Is that a breach of the implied warranty of parrot durability? Remember, it doesn’t guarantee a perfect parrot, or even an especially good one. Certainly it does not guarantee one that will live to be 30 to 40 years old. It only guarantees a parrot that will be “durable for a reasonable period of time.” As far as we can tell from the opinion, Tiberius was still around when it was issued (April 24), at which point he was about nine months old, and based on the vet’s testimony, he could last “several” more years. So did Davy prove his parrot was not reasonably durable?

The tribunal decided he had. It cited a “defective puppy” case for the proposition that a “young apparently healthy animal” should live for at least six months to be sufficiently “durable,” and held Kidwai had breached this implied warranty because Tiberius got sick sooner than that. But in the puppy case, the issue was whether an express six-month warranty was reasonable, not whether the law should imply a six-month warranty in every case. And those buyers lost, so it’s not clear how that case helped Davy. He could have asked for an express warranty, or taken the bird to get checked out, but he didn’t. The tribunal is saying that whenever you sell an animal, you are promising it’ll be healthy for at least six months or you’ll refund the price. That isn’t a terrible rule, I guess, but it’s one the parties could have negotiated themselves. The tribunal basically just makes it up. Having done so, it ordered the seller to pay a little over $2,500 for the breach of the parrot warranty.

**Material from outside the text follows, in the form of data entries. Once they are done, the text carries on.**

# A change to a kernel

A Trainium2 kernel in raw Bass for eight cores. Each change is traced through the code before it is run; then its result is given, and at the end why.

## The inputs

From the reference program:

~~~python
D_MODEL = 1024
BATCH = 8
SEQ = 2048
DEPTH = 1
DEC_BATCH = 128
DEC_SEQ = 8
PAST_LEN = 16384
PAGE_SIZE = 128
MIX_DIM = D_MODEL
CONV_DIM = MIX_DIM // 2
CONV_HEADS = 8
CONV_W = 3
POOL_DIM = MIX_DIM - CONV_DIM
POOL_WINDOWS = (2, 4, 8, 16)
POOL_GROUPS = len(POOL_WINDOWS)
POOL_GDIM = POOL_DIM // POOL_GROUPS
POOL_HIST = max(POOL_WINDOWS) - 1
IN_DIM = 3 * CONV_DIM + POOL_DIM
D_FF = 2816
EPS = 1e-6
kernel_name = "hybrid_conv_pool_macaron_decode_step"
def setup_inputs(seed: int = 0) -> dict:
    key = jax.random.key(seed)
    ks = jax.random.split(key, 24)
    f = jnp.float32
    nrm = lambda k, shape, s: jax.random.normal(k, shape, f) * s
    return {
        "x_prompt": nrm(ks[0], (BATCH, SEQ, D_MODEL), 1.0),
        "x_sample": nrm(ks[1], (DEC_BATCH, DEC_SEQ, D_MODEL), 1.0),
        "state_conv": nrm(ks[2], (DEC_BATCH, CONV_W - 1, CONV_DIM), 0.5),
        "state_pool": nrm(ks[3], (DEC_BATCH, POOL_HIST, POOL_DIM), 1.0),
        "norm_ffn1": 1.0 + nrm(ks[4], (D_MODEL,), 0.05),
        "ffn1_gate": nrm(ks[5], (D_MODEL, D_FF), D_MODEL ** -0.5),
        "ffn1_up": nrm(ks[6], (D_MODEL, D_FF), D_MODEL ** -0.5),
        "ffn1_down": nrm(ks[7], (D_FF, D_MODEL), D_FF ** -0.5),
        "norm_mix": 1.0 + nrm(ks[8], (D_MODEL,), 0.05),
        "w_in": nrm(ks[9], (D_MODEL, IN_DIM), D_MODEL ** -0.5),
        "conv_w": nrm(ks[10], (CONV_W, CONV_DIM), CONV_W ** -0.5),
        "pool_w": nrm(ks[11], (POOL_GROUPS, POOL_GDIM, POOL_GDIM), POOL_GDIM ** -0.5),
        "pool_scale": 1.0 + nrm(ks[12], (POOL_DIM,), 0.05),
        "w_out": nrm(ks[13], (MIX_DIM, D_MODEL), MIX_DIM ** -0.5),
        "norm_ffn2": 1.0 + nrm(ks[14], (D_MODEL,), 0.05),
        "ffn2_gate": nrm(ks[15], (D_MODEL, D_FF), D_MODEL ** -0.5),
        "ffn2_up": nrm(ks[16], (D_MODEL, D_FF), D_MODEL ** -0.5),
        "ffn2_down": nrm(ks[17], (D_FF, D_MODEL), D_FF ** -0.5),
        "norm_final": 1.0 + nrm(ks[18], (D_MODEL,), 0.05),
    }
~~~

Now, some sources, like the CBC, have compared this matter to the Monty Python sketch involving an “ex-parrot.” I wish to register a complaint. That case did involve an allegedly defective parrot. But there was ample evidence that said parrot was not just insufficiently durable, but that it had in fact been deceased when purchased not half an hour before, and that this condition had been dramatically misrepresented by the seller. It was not, for example, simply “resting,” or ….

Well, you know the rest, or if not, you really should.